16S rRNA-based genomic analyses have revolutionized our understanding of infectious diseases. Many cases which were recognized as "idiopathic" are now known to have an infectious etiology. Here, we present a proof-of-concept study to examine the microbial link between intra-amniotic infection (IAI) and early-onset neonatal sepsis (EONS).

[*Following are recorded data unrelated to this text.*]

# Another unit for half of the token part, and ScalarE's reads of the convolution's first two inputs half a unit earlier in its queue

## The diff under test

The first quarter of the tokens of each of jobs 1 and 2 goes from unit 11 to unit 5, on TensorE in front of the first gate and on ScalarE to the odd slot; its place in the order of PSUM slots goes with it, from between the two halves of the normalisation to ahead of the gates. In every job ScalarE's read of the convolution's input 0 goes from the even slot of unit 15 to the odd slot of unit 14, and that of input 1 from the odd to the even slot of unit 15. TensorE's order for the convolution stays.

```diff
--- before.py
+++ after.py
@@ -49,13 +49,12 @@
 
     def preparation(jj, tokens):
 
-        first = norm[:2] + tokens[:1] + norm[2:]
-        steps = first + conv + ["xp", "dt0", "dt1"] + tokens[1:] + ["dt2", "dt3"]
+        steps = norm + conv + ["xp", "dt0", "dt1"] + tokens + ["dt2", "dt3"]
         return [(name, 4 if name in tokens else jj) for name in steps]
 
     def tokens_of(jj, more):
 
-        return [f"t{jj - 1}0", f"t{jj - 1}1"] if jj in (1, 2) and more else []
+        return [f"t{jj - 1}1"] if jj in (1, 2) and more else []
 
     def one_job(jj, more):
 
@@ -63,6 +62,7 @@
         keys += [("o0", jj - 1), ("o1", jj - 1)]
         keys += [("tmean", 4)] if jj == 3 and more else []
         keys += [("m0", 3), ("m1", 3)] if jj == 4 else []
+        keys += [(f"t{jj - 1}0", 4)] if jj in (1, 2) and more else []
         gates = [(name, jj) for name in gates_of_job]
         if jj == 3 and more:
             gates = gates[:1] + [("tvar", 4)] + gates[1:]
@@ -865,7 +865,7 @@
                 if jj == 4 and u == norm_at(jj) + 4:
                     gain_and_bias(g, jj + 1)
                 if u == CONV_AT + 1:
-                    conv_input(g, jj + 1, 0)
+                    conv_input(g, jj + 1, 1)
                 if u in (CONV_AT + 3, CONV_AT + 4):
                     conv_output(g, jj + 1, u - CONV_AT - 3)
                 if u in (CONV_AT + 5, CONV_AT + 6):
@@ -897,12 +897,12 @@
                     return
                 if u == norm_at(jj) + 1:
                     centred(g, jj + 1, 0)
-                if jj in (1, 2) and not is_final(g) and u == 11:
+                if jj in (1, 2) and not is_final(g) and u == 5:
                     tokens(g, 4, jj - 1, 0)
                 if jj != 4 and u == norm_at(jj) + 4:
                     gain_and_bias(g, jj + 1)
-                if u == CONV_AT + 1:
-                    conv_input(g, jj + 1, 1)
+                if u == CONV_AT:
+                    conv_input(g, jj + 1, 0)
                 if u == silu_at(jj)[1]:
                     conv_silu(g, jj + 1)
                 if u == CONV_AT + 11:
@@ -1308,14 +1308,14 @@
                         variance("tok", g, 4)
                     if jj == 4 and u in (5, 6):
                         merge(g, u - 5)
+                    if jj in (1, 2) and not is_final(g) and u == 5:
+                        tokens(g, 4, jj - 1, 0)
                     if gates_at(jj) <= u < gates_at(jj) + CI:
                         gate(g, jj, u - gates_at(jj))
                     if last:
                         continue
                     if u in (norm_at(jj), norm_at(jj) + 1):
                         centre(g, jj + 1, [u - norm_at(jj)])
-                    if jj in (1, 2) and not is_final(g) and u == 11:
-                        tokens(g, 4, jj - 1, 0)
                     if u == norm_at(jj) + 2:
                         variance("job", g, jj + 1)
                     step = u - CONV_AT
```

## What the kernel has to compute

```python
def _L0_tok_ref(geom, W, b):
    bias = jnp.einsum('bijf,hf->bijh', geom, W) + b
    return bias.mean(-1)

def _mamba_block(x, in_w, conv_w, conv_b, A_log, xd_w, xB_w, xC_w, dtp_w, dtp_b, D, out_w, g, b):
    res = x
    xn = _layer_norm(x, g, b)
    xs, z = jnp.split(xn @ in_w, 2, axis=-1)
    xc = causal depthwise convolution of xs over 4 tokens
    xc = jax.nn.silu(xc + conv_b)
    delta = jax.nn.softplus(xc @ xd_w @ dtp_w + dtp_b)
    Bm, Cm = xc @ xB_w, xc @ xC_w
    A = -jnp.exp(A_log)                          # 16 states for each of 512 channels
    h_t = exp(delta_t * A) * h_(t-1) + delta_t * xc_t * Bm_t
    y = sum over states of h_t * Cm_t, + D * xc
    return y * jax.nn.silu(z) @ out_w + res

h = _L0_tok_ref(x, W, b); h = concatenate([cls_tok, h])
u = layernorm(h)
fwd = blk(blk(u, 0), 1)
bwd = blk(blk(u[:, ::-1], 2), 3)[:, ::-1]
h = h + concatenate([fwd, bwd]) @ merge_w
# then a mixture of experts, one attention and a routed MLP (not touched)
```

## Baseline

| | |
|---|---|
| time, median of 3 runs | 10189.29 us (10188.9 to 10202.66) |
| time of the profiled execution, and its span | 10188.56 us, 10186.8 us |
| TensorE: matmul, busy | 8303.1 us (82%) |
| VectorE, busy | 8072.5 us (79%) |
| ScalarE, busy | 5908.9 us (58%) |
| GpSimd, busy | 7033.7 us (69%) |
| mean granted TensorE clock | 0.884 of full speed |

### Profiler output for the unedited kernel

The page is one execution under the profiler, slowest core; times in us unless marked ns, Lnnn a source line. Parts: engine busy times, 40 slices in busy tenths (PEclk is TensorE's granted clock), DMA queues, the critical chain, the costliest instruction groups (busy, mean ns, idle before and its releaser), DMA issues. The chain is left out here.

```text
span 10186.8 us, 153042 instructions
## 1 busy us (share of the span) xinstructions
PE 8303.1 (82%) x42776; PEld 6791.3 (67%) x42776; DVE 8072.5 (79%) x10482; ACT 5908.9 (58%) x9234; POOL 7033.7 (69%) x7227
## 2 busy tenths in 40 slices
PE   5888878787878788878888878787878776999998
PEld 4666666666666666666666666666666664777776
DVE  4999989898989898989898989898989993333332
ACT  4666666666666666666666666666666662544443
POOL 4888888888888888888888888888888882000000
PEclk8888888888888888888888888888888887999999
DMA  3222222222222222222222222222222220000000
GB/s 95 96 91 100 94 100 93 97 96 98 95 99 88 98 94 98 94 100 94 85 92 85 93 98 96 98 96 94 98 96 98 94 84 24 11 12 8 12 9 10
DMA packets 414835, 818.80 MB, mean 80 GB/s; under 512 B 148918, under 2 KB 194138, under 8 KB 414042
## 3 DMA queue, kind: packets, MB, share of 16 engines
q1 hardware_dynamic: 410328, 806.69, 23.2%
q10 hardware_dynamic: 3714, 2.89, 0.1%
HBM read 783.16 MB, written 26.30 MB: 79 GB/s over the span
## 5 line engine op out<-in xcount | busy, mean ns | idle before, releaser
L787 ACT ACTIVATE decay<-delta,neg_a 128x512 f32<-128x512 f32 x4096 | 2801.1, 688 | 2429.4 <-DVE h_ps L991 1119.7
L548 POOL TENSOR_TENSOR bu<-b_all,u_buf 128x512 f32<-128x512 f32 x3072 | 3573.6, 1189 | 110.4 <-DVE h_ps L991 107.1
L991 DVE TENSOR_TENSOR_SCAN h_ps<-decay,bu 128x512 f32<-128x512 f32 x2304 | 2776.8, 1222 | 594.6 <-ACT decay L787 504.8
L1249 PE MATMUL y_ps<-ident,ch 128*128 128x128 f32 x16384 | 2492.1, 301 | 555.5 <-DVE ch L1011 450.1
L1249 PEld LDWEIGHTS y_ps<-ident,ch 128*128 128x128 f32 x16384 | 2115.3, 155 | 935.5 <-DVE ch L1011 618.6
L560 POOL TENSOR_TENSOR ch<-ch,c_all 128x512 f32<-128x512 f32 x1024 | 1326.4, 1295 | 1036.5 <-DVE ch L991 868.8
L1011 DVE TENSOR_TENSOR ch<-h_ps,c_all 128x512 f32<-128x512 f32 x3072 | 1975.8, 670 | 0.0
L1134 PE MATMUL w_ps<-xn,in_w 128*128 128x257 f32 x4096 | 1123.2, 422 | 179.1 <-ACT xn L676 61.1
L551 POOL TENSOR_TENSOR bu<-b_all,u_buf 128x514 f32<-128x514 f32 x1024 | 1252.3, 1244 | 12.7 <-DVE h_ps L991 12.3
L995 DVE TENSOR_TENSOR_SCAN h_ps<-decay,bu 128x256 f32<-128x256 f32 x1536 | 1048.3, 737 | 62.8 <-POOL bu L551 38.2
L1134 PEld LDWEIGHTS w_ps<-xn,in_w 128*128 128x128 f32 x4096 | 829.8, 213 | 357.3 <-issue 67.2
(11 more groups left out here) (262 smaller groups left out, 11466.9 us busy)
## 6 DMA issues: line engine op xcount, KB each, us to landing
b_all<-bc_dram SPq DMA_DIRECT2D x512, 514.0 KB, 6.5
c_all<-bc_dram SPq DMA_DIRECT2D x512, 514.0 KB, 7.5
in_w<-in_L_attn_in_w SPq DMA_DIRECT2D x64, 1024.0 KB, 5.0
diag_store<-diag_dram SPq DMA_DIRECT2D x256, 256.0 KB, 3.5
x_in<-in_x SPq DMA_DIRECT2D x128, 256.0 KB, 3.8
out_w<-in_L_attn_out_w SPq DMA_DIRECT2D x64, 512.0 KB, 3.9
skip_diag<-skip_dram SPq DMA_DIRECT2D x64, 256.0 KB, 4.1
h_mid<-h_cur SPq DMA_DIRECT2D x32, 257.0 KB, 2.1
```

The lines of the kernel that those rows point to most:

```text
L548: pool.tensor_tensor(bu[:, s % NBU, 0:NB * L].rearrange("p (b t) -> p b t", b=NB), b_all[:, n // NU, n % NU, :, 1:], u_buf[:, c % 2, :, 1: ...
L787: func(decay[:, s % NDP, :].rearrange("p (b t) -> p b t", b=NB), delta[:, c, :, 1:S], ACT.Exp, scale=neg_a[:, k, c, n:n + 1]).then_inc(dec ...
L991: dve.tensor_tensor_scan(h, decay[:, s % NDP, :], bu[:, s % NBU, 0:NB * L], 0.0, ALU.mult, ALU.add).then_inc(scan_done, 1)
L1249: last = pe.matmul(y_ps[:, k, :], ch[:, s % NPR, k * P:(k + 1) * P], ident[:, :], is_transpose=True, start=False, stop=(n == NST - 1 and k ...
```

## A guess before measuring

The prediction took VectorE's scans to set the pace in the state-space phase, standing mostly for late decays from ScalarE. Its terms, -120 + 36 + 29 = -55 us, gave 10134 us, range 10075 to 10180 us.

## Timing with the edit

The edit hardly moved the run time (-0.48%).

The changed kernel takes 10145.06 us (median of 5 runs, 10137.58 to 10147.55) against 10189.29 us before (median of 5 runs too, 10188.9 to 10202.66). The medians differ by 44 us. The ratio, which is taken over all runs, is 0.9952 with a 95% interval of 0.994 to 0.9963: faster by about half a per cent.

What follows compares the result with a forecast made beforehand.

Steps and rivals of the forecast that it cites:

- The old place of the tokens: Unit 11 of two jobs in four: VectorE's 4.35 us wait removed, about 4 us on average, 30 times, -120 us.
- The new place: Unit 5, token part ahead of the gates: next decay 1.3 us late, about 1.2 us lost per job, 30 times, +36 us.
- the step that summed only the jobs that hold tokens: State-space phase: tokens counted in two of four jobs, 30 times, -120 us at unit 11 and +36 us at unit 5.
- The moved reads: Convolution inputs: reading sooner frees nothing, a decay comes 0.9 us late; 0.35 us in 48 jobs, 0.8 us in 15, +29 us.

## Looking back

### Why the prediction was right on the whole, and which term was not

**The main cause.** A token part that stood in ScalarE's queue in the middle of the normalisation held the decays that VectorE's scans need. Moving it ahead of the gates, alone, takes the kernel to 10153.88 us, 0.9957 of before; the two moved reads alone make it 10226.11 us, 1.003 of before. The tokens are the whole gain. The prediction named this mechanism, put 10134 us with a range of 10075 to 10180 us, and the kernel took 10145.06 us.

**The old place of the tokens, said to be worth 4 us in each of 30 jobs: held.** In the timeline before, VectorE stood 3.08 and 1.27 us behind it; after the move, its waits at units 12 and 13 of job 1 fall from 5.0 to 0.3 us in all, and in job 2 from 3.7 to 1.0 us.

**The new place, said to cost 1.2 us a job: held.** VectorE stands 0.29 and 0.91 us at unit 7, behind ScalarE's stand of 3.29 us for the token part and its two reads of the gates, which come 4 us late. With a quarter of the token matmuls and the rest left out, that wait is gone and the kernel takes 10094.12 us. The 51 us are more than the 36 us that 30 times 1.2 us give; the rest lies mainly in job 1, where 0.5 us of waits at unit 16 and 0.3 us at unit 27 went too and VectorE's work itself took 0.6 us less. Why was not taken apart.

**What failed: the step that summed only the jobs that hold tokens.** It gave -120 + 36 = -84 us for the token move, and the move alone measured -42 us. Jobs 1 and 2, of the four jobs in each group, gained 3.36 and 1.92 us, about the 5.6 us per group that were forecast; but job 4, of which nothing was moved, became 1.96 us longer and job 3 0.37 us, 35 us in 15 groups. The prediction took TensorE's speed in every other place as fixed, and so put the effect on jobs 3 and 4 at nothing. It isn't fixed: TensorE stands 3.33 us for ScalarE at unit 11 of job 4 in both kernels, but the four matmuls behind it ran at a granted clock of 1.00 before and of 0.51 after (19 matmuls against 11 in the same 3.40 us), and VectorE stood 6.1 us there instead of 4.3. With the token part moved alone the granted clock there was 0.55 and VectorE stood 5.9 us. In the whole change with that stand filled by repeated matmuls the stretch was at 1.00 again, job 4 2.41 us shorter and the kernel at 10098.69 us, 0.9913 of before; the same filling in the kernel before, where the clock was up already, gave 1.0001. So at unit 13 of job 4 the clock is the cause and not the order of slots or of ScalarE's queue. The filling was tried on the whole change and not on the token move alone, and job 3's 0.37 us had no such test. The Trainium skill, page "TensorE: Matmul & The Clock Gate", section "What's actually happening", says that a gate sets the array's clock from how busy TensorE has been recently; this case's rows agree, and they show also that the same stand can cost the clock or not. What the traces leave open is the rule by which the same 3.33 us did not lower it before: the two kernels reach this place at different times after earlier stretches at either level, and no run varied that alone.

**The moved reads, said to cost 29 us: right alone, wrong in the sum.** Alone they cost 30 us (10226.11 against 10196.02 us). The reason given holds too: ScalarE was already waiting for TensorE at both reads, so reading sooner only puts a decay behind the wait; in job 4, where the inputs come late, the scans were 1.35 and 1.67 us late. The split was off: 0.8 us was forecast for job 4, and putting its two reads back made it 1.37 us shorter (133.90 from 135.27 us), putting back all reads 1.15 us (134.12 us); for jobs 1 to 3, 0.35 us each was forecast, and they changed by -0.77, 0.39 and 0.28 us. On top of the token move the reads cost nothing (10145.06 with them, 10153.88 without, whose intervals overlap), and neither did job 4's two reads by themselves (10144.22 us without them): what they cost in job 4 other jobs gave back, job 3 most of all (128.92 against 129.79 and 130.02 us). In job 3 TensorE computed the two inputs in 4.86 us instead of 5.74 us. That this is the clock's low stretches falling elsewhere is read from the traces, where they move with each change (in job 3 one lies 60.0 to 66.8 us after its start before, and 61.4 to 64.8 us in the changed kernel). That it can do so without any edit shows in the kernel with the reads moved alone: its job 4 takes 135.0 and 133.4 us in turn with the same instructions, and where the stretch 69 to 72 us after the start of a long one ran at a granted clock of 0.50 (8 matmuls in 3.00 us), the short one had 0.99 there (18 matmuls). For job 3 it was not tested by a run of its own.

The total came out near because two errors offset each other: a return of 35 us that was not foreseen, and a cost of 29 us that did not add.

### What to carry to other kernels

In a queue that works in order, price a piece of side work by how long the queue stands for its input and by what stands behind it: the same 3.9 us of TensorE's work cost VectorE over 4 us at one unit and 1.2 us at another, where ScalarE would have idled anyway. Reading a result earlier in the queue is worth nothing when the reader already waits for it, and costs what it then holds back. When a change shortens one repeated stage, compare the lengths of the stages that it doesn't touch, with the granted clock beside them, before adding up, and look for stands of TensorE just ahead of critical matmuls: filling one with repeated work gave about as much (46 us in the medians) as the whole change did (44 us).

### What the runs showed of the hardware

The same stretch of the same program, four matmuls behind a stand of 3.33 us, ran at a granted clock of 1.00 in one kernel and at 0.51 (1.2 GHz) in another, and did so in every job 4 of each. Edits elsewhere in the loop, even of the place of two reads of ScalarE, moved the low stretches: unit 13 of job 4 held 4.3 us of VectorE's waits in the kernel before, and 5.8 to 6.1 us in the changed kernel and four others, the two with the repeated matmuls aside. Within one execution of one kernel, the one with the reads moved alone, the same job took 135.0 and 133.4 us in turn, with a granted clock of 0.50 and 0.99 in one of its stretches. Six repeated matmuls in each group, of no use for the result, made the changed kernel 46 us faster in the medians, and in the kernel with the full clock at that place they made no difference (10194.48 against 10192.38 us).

Using culture independent methods, we analyzed paired amniotic fluid (AF) and cord blood (CB) samples from 36 singleton pregnancies complicated by preterm birth (PTB), IAI, and/or EONS. PTB cases were grouped as 1) Group 1- neonatal blood culture-positive EONS (n=6). 2) Group 2- neonatal blood culture-negative presumed EONS with positive IAI (n=16). 3) Group 3- neonatal blood culture-negative presumed EONS with no IAI (n=7); 4) Group 4- no EONS or IAI (n=7). In addition, samples from term healthy deliveries (n=8) served as technical controls. A total of 31 species (15 non-redundant) were identified in AF, of which only 1/3 were cultivated. Significantly fewer microorganisms were detected in CB, with a total of 18 species (7 non-redundant) identified, of which only 2 (Escherichia coli, Streptococcus agalactiae) were cultivated. Of those, Bergeyella, Fusobacterium nucleatum, and Sneathia sanguinegens had not been detected in EONS before. The novel species identified in AF by PCR include Peptoniphilus harei and Lachnospiraceae sp. The majority (72%) of CB species were also detected in the matching AF, with E. coli and F. nucleatum as the most prevalent. The 16S rRNA sequences of paired AF and CB were 99.9-100% identical, while no identical sequences were found between different pregnancies.


Previously unrecognized, uncultivated or difficult-to-cultivate species are implicated in EONS. Microbial species in paired AF and CB likely share the same infectious origin. Given its prevalence in EONS, F. nucleatum should be placed on the same importance scale as E. coli.